ABOUT THIS TASK ▸
Using the records below, find every line that includes "args" and copy it.
+===+
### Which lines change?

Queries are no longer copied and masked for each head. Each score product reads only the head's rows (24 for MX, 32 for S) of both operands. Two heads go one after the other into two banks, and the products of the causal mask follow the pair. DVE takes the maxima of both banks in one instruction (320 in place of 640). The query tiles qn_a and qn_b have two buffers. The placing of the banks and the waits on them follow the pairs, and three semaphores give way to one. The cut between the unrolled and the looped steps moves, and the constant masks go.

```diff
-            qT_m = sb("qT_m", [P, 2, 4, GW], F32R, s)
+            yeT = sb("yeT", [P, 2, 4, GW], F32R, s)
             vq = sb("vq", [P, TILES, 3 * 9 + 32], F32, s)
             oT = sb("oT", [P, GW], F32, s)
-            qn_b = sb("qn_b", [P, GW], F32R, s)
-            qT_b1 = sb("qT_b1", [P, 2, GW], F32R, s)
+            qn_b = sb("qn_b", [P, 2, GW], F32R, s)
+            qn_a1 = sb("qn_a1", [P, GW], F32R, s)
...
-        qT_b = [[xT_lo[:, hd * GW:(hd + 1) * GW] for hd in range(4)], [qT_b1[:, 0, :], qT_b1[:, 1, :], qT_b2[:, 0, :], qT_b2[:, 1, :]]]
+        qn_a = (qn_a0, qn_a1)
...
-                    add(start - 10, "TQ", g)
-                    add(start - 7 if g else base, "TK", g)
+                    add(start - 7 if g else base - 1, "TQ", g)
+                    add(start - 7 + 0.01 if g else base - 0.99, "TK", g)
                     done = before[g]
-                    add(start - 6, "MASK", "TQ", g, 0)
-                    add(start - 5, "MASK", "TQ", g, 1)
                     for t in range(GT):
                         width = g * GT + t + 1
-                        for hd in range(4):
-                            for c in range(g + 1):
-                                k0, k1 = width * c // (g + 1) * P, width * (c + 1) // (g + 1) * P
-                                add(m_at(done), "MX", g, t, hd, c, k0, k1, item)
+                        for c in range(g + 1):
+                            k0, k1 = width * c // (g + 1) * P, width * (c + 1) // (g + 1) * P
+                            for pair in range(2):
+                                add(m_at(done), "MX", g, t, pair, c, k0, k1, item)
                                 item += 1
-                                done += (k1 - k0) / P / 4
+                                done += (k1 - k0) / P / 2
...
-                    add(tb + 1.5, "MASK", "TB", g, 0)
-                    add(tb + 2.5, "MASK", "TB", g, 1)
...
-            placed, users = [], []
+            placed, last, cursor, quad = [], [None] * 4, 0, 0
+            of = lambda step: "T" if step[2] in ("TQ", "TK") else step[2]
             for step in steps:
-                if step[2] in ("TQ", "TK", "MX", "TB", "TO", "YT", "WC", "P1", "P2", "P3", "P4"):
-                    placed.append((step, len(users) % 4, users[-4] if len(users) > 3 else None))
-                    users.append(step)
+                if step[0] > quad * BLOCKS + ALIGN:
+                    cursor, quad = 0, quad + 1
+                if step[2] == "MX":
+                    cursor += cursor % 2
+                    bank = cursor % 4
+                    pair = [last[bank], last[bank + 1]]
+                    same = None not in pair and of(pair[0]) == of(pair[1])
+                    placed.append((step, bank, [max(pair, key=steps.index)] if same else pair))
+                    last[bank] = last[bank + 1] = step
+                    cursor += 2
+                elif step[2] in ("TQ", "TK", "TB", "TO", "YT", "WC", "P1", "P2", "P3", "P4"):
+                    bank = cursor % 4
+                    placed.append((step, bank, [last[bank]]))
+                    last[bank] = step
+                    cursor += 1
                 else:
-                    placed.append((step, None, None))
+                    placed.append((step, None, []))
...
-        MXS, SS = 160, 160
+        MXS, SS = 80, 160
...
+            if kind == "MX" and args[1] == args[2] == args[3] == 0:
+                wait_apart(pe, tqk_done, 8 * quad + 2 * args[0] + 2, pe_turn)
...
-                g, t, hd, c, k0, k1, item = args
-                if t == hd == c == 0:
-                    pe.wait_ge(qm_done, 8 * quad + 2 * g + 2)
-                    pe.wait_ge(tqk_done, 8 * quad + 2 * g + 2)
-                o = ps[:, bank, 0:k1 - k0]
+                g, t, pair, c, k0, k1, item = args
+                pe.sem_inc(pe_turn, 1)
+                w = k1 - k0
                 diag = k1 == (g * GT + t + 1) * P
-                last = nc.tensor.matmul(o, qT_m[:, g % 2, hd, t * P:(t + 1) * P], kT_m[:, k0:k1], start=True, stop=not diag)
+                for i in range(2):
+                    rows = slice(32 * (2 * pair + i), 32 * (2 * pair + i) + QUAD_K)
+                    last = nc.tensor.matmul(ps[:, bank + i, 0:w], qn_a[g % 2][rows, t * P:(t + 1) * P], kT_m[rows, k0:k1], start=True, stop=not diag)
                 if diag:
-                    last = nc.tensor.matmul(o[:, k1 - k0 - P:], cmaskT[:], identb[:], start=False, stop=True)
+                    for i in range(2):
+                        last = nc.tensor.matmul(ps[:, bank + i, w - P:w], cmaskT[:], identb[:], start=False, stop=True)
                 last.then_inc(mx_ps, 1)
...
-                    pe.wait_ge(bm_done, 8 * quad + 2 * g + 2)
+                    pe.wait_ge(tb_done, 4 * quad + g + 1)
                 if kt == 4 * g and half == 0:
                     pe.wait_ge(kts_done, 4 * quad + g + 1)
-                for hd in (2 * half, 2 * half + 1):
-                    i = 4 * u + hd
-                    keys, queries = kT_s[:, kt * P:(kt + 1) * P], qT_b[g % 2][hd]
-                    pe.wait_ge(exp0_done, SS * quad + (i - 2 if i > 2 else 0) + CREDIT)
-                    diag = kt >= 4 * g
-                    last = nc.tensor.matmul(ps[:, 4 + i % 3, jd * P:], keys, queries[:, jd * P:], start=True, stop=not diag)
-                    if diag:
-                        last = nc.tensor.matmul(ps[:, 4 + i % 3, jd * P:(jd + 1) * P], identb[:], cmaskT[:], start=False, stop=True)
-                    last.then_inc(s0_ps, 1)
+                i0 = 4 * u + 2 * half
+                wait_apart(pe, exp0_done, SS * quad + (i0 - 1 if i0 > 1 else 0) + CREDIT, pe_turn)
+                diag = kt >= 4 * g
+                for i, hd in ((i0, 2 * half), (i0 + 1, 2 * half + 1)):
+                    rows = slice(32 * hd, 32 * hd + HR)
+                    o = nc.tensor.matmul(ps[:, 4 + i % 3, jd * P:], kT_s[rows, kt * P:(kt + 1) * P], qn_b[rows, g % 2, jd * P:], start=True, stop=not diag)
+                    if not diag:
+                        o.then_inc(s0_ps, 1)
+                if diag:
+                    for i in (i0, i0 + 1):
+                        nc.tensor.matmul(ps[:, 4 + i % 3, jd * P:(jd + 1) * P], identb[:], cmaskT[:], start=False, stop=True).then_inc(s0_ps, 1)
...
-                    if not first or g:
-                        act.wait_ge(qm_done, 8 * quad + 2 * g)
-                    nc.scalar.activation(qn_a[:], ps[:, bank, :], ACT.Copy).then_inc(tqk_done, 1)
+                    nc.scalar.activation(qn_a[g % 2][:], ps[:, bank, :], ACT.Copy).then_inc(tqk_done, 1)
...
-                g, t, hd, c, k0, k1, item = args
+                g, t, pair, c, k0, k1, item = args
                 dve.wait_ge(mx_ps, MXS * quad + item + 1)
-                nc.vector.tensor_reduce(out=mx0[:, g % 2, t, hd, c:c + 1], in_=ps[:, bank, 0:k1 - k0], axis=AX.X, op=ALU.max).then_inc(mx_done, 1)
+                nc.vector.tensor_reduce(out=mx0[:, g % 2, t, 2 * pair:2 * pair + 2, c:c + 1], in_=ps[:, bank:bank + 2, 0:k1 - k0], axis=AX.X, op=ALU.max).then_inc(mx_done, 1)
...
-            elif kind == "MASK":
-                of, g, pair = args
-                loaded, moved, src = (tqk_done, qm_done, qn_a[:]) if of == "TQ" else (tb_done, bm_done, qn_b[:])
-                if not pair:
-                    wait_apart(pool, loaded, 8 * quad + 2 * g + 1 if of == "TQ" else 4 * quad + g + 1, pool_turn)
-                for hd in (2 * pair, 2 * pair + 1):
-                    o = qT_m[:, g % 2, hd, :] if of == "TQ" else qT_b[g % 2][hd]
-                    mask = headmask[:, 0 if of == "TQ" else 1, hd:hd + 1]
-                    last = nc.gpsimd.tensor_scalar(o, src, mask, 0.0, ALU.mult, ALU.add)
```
+===+
RESULT OF THE TASK ▸
+            if kind == "MX" and args[1] == args[2] == args[3] == 0:
+                wait_apart(pe, tqk_done, 8 * quad + 2 * args[0] + 2, pe_turn)
-                g, t, hd, c, k0, k1, item = args
+                g, t, pair, c, k0, k1, item = args
-                g, t, hd, c, k0, k1, item = args
+                g, t, pair, c, k0, k1, item = args
-                of, g, pair = args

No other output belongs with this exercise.